In those days, it was still Springsteen's Asbury Park, only more run down. The boardwalk/arcade was all splinters and spattered glass; even the gaily-painted wooden carousel could not make it less forlorn. (If you see Louis Malle's Atlantic City, you will get a sense of how the place felt in those days.) People went there--much less took their kids--only if they couldn't afford someplace else, or had no one to go with them.

At that time, I fit in the latter category. Of course: Why would anyone want to accompany someone who finds comfort in melancholy? All right, I stole the last three words of the previous sentence from Joni Mitchell, but they're an accurate description of how I lived in those days. I rode there at such a pace that I couldn't tell my skin from my sweat from the breeze from the spray of the ocean. I still love that feeling; that is more or less how I was riding this morning (without the ocean or salt air). I was riding as if I was riding as fast and as far as I could, from something...something that I would never talk about with anyone.





Really, running away that way isn't so different from an escape through alcohol, drugs , sex or saying "Fuck You!" when your purpose is, well, running away. Some people do it with their jobs or careers; others (or sometimes those same people) with their families. And, of course, there are those who do it with sports or other forms of competition.





The method doesn't matter as much as the motive, which in my case was mendacity. I had to run not only from who I am, but also from who I presented to everyone else. I guess I was living a myth whose storyline was something from the Allman Brothers' Midnight Rider: I owned nothing; I owed nothing and nobody would--or could--catch me. There are days when I still miss living out that fantasy.





And that is exactly the reason I miss it: because it's a fantasy. Those emotional Edens to which people want to return are never as pristine as they are in memory. Or, in my case, I wasn't nearly as fierce and independent (much less fiercely independent) as I imagined myself to be. I was not flying free as a bird; the wind whipped me around like a kite.





But this morning I had something to go to: my job, which is, of course, to teach people how to write. (Of course I don't tell them that I'm still learning how to do that myself!) And I was riding briskly because I wanted to get there with time to spare while still having time to stop at a bakery and pick up something to eat when I got there. Which I did--just in time to see a woman about my age pulling sfogliatelle, sfingi, croissants and other pastries out of the oven at La Scala bakery on Grand Avenue in Maspeth.

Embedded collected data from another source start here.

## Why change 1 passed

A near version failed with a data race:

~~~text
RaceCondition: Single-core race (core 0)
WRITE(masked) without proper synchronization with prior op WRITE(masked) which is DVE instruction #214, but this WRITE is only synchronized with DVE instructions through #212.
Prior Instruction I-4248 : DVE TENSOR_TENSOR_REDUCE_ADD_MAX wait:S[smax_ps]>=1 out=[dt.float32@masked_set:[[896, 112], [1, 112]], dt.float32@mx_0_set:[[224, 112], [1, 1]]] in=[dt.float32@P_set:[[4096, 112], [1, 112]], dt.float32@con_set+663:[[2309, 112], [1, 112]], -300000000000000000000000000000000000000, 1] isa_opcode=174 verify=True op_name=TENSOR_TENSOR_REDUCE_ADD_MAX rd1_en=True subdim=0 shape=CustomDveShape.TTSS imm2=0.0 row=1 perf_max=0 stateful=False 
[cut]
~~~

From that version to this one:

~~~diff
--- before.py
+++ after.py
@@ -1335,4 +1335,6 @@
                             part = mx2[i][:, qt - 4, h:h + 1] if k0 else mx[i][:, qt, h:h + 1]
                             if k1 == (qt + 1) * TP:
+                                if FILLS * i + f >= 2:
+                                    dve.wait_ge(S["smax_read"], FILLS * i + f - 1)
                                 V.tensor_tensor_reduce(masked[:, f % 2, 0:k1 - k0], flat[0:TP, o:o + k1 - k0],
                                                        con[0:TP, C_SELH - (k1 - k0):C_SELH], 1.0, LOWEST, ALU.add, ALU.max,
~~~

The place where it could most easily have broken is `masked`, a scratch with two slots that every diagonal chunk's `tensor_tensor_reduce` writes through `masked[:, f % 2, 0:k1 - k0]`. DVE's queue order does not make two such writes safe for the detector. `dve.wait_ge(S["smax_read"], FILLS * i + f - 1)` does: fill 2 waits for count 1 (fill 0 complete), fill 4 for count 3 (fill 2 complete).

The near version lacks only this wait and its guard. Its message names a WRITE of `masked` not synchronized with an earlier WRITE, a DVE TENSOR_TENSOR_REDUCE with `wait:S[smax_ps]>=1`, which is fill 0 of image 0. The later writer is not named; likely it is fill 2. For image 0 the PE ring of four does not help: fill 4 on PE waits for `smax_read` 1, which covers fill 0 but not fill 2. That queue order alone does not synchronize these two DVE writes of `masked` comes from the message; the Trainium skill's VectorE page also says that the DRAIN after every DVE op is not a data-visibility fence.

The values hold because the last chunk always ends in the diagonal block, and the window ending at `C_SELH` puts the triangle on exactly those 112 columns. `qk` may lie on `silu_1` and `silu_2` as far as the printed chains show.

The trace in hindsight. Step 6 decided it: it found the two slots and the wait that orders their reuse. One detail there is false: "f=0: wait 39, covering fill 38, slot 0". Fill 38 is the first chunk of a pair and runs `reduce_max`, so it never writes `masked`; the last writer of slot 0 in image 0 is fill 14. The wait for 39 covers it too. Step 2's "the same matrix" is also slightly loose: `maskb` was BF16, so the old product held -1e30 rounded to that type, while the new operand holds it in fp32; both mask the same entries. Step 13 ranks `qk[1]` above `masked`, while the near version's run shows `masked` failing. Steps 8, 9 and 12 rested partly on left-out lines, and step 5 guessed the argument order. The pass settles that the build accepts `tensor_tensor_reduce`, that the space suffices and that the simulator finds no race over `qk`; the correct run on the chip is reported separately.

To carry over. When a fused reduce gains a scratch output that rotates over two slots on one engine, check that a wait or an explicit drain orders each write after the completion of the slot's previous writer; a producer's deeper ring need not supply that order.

I bought a half-dozen of those nice sfogliatelle--a seashell-shaped flaky pastry filled with ricotta and egg and touches of lemon and vanilla. It's exactly what I'd want for my last dessert. Or breakfast. I knew I wasn't going to eat six, but, as I joked with the woman, "I'm going to teach those people at work what real food is!"





I had no particular reason for buying those sfogliatelli I brought to the office. I just, well, felt like it. Funny, how that's something you say when you're running away. But, I believe, the fact that I was buying those sfogliatelli and had someone to bring them to was a sign that I wasn't running away, at least not from what I used to run from or in quite the same ways I used to run.





And, even though I didn't get nearly enough sleep last night, I was practically bursting with energy when I entered that first classroom at 8 am. And the students, as tired as they were, responded to it.

Maybe I learned something besides a couple of languages and a couple dozen sexual positions from running away, after all: If you settle down because you are who you are and can (and don't want to) be a
anyone else, people actually do respond. They don't have to know that running away brought me to them!

Not to mention that I learned how to cook a few things, fix bikes and--to the degree that I know how to do it--write. Worse things have happened, but I now have better reasons not to keep on running. But pedalling as if I'm running away is still the best way to go.





So that's how I got to work today. And here.